Dichtel and co-workers have investigated the formation mechanisms of COFs that help understand and design the reaction process to improve the crystallinity in COFs. COFs are built from strong covalent bonds, which can lead to a large driving force for bond formation and quick kinetic trapping of the building blocks in a disordered state.18 In boronic ester COFs, sheet-like oligomers and crystallites form first under reversible conditions in solution, and then precipitate by stacking and aggregation, after which further crystallization is kinetically limited.18 In the case of imine COFs, however, the mechanism follows a different route: The quick formation of an amorphous polymer is followed by the slow transformation into a crystalline material.2,17

Based on the paradigm of reversible covalent bond formation governing the synthesis of crystalline covalent organic materials, many new reactions have been developed since the first COFs were demonstrated, which will be discussed in the following.

2.1. Reversible reactions for the formation of COFs

The linkage responsible for connecting the individual building blocks to form the COF is the so called “COF linkage” (Fig. 5). Many types of reversible covalent bond forming reactions are known from DCC, but in the original field of molecular DCC, the requirements on rigidity are not as stringent. COFs, however, rely on a rigid and ordered backbone, which is why many of the reactions found in DCC cannot directly be applied to the COF synthesis. Rigidity and directionality play an important role in the crystallization of the COF and will be discussed separately in Section 6.

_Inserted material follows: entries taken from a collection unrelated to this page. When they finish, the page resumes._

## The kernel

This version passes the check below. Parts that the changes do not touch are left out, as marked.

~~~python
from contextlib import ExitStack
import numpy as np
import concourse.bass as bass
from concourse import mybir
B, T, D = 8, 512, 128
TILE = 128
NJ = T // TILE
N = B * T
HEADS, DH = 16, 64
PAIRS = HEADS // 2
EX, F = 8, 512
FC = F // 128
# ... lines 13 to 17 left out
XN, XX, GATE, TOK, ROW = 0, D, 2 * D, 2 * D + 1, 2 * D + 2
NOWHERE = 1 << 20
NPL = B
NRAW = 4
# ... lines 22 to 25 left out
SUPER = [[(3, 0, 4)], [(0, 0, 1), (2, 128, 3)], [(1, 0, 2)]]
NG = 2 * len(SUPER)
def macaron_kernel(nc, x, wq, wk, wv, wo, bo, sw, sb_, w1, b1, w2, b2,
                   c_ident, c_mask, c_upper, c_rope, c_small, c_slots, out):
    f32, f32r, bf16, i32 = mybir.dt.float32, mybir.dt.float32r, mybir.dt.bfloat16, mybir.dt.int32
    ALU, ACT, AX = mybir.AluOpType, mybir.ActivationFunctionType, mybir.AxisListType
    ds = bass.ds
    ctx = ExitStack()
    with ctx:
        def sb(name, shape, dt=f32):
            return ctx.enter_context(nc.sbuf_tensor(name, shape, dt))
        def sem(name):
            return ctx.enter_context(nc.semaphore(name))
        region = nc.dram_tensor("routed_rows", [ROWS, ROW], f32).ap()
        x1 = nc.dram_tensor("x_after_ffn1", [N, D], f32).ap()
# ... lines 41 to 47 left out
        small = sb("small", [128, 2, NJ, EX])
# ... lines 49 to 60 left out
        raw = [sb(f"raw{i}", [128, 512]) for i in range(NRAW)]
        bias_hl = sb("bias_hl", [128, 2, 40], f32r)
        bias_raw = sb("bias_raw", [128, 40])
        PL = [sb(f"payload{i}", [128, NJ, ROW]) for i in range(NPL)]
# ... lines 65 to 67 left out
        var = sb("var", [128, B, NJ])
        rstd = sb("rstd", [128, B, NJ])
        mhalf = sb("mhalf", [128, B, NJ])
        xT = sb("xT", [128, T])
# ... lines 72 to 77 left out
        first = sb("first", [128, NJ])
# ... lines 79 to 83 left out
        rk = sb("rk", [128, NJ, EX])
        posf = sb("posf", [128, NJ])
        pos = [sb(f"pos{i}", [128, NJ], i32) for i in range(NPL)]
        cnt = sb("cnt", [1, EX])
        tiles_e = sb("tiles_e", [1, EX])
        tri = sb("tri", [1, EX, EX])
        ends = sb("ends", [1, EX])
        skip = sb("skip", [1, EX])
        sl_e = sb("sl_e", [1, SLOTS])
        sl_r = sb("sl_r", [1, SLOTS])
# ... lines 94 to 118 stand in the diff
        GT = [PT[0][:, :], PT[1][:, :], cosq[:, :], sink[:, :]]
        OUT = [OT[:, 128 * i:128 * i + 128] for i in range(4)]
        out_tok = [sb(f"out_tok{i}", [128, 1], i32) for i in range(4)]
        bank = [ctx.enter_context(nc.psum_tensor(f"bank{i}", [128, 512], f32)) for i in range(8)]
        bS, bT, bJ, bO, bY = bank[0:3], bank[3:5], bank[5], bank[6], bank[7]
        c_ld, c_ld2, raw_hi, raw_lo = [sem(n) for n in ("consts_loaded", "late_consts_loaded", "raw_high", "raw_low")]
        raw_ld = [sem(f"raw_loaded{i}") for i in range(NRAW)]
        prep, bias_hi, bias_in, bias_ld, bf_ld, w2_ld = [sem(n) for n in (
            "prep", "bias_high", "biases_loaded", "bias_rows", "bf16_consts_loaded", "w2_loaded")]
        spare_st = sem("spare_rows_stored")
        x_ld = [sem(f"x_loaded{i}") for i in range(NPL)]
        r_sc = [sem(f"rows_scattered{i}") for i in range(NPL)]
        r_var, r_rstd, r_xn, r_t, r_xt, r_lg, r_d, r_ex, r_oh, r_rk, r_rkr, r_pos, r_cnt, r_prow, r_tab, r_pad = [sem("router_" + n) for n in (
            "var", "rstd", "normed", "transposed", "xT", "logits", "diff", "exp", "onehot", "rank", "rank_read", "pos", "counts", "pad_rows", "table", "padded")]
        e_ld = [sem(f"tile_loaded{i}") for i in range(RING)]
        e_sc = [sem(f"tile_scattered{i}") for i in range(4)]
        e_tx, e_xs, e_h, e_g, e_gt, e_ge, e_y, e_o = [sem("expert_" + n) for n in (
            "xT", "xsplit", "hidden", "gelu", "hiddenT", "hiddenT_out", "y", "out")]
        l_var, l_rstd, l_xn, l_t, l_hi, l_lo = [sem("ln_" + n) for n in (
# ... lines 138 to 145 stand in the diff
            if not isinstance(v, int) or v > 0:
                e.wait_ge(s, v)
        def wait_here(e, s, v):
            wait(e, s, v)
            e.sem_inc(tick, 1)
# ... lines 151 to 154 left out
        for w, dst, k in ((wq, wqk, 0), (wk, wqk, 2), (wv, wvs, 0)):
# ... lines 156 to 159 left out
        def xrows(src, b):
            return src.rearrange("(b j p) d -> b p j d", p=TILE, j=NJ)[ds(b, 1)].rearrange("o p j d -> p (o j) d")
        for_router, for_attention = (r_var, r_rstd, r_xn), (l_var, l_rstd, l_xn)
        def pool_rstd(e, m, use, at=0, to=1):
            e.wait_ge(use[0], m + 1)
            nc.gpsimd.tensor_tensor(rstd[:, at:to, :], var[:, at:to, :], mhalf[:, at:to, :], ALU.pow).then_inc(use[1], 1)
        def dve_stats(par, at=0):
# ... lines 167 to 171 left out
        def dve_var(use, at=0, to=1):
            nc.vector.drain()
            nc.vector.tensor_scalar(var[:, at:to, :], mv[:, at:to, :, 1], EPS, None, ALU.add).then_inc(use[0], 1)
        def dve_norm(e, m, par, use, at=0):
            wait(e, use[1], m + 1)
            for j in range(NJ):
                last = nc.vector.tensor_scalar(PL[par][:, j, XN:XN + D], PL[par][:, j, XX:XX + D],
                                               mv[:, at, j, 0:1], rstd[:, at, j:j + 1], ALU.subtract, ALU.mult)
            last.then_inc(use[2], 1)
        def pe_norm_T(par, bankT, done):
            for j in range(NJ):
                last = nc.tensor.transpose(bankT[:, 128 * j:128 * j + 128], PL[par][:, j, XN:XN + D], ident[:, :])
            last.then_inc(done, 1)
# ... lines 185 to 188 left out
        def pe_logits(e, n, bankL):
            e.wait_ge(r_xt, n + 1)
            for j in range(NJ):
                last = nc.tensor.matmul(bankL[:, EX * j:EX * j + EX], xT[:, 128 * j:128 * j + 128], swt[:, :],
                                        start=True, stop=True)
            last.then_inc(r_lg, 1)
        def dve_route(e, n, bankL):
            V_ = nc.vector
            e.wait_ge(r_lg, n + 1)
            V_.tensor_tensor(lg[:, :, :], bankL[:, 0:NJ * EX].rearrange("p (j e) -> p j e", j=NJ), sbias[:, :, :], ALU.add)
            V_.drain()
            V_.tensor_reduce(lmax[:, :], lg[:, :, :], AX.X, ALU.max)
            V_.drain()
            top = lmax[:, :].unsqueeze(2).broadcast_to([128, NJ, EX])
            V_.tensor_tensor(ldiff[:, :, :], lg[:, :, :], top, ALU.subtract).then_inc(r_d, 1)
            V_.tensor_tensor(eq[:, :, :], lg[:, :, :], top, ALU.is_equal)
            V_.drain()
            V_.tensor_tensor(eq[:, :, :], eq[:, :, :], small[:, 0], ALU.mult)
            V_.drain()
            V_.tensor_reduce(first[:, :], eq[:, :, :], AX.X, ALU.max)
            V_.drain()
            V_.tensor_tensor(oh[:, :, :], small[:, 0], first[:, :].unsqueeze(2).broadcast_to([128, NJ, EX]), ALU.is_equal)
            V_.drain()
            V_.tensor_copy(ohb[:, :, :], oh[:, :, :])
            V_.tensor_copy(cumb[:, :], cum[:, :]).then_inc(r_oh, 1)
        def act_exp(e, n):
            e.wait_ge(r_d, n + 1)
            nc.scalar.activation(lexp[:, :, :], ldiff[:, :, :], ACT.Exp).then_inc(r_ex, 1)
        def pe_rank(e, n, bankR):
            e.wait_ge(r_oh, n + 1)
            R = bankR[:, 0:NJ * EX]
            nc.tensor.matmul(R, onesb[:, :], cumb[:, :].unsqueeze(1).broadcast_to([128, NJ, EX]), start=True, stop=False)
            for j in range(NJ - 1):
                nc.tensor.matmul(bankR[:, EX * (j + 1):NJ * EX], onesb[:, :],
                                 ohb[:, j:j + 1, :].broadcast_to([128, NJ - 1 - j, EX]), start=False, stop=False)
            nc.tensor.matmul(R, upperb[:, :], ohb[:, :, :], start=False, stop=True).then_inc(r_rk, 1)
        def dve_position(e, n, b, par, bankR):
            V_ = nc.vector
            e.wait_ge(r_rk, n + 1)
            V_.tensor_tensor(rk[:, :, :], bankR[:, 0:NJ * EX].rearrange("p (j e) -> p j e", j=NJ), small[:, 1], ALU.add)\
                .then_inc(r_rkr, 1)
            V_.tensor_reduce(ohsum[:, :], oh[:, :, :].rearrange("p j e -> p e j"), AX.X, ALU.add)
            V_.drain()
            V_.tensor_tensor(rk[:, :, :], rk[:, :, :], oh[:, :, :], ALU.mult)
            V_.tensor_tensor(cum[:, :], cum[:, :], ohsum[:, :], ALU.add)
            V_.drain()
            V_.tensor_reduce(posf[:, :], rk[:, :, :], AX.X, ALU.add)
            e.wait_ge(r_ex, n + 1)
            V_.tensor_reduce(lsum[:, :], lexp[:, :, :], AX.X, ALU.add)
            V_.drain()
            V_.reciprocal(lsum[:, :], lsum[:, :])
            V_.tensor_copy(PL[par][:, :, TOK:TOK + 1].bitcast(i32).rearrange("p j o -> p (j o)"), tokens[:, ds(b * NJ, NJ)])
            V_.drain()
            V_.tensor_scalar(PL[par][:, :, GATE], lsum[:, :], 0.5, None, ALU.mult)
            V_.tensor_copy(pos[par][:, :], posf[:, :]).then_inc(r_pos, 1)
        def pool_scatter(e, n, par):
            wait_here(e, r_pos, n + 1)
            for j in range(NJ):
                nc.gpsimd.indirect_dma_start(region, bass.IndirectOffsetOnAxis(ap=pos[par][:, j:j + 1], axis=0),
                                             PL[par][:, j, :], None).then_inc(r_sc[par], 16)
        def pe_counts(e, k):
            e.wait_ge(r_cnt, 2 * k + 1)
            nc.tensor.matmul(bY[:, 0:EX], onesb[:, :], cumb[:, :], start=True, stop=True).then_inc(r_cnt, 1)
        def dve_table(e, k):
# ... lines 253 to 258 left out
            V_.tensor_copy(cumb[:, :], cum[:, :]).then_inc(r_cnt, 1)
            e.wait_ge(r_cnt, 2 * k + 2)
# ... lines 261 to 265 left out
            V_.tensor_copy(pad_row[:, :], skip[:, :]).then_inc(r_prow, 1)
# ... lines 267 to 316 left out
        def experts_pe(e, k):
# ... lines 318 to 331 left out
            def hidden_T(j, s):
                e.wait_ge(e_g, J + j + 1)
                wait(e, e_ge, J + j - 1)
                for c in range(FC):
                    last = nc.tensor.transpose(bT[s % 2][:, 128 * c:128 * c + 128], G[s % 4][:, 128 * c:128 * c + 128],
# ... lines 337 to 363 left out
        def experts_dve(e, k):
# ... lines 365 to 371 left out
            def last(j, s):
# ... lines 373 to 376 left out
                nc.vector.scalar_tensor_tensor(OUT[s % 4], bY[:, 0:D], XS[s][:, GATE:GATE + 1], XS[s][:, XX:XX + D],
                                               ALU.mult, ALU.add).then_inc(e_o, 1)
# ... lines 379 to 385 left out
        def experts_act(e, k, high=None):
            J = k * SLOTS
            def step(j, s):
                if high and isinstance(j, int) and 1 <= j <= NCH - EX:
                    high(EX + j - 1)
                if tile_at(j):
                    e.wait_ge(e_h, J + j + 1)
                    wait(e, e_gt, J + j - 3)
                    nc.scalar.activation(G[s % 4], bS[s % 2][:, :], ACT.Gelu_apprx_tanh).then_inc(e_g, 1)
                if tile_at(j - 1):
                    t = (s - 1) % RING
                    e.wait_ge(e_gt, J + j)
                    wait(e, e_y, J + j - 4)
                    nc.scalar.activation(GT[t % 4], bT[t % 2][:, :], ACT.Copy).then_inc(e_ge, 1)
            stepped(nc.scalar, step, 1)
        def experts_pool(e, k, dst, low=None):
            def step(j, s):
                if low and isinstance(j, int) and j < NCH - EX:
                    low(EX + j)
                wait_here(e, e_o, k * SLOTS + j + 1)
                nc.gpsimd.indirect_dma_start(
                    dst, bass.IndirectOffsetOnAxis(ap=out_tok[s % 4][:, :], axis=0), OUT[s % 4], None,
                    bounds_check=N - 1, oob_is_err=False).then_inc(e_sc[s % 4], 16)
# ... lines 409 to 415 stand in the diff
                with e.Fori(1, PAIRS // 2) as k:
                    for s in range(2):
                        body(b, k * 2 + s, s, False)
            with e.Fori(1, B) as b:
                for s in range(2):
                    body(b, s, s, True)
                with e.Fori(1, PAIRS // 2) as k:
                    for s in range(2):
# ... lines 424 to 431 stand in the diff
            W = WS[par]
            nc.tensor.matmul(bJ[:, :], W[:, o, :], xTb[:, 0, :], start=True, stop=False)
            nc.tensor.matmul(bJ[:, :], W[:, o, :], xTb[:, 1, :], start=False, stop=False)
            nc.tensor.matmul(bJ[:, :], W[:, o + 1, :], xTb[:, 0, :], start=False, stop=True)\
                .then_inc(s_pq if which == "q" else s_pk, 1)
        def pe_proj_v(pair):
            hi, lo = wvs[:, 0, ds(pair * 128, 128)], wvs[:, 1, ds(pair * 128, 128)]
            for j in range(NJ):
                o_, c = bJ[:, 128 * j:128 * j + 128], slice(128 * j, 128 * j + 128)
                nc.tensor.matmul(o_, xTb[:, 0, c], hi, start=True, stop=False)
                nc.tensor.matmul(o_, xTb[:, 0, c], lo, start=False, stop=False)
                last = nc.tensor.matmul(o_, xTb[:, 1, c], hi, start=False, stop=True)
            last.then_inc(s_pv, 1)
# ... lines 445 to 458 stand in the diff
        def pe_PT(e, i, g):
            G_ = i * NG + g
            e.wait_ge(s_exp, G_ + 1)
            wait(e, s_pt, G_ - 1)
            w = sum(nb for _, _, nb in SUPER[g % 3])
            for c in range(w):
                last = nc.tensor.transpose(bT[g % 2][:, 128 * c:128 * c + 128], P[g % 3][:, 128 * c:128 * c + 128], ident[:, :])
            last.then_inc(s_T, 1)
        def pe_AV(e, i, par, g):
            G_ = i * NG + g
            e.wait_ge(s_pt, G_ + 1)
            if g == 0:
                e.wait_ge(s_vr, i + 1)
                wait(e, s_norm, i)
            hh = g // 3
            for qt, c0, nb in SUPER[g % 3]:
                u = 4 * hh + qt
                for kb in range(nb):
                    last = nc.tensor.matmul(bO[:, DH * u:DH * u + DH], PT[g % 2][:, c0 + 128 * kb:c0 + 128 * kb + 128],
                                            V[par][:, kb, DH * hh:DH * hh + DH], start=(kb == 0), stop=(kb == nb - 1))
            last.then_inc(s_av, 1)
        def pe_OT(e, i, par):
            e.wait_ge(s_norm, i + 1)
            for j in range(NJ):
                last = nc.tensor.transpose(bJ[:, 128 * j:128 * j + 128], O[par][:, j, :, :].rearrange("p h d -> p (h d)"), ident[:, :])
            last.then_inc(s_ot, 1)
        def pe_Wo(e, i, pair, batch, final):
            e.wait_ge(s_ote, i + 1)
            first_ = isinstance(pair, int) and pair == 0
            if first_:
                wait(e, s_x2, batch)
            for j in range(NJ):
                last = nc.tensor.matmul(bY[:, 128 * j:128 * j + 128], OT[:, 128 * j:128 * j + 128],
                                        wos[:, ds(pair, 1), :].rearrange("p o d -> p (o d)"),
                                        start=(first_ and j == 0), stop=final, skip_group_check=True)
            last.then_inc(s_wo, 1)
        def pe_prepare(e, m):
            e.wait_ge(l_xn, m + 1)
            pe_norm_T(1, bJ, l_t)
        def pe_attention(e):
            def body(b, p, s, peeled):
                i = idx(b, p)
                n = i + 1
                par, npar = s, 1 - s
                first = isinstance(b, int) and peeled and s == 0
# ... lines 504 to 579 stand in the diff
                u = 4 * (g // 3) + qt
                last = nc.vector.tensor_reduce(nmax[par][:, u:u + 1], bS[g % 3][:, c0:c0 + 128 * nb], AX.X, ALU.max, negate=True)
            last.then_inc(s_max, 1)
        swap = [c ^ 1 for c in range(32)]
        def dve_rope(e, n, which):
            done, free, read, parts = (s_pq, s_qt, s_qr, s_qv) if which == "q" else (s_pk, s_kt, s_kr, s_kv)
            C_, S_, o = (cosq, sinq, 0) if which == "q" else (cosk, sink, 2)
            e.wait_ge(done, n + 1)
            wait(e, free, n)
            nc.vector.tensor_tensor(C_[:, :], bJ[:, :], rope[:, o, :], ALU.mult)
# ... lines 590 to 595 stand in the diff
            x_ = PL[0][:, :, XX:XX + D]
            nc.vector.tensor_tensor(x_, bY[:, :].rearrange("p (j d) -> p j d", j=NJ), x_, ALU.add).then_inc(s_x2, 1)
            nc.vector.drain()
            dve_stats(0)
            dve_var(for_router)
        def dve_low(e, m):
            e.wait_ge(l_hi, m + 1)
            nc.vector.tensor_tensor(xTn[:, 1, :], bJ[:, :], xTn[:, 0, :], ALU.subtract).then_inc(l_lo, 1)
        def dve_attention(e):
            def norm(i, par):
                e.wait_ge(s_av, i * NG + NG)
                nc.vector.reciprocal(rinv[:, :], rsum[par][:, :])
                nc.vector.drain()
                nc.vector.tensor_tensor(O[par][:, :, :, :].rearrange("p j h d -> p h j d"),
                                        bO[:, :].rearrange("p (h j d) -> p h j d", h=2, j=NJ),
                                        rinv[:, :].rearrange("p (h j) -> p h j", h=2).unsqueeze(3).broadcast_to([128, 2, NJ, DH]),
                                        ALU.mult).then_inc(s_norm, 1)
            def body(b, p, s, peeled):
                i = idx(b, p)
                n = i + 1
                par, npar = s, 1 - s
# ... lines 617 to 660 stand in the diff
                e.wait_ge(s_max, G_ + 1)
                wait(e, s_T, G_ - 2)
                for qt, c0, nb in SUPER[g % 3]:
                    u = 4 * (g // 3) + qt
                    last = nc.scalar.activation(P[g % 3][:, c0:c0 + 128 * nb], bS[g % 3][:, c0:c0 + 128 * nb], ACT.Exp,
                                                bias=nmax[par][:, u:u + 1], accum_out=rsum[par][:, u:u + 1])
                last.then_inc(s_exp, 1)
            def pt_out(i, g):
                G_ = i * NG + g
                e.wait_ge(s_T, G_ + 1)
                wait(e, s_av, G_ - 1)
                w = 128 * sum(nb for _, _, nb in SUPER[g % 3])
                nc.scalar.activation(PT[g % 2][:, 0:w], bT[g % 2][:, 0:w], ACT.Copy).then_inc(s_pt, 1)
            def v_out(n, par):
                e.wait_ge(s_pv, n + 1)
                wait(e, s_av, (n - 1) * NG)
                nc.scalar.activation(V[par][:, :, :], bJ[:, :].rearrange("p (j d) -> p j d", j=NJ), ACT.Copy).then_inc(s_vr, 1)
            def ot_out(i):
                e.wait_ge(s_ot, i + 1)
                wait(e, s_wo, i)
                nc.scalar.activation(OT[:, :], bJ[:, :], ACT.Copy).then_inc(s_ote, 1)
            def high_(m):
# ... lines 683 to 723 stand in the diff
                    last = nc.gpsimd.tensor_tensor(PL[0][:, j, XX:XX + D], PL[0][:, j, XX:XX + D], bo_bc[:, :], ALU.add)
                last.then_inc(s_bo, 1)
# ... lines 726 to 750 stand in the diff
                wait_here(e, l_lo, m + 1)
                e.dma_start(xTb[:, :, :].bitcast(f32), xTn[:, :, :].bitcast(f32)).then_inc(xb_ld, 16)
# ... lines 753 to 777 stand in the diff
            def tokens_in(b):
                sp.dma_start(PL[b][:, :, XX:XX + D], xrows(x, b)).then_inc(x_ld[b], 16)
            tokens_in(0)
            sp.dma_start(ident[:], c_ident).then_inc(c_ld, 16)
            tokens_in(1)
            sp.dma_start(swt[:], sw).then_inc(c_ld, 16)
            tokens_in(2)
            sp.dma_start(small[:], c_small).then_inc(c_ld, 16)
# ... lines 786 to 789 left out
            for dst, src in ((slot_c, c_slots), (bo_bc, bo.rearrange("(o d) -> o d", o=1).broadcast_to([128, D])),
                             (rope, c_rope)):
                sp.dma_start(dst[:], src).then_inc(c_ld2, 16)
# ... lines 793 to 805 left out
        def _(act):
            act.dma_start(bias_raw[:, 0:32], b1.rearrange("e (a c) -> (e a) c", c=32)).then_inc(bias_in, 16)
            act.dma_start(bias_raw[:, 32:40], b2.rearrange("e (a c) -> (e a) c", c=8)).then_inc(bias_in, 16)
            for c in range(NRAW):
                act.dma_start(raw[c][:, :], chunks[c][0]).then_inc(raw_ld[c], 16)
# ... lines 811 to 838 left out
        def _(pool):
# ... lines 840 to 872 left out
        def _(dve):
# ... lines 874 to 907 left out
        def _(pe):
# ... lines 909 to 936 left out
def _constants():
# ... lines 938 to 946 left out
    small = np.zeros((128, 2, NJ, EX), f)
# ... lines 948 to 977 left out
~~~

A range of reactions (Fig. 6) has been explored and reported for the synthesis of COFs since the seminal report by O. Yaghi and co-workers in 20053 who used boronic ester and boronic acid anhydride formation to design the first COF. The COF field was initially focused on borate COFs, but quickly expanded to include imine linkages since their development in 2009, which currently dominate the COF field. Linkages based on the formation of carbon–carbon double bonds are experiencing a surge of interest since their development in 2016. Beyond these archetypical COF linkages, many more have been developed over the years, while many have only been demonstrated in one or very few COF systems.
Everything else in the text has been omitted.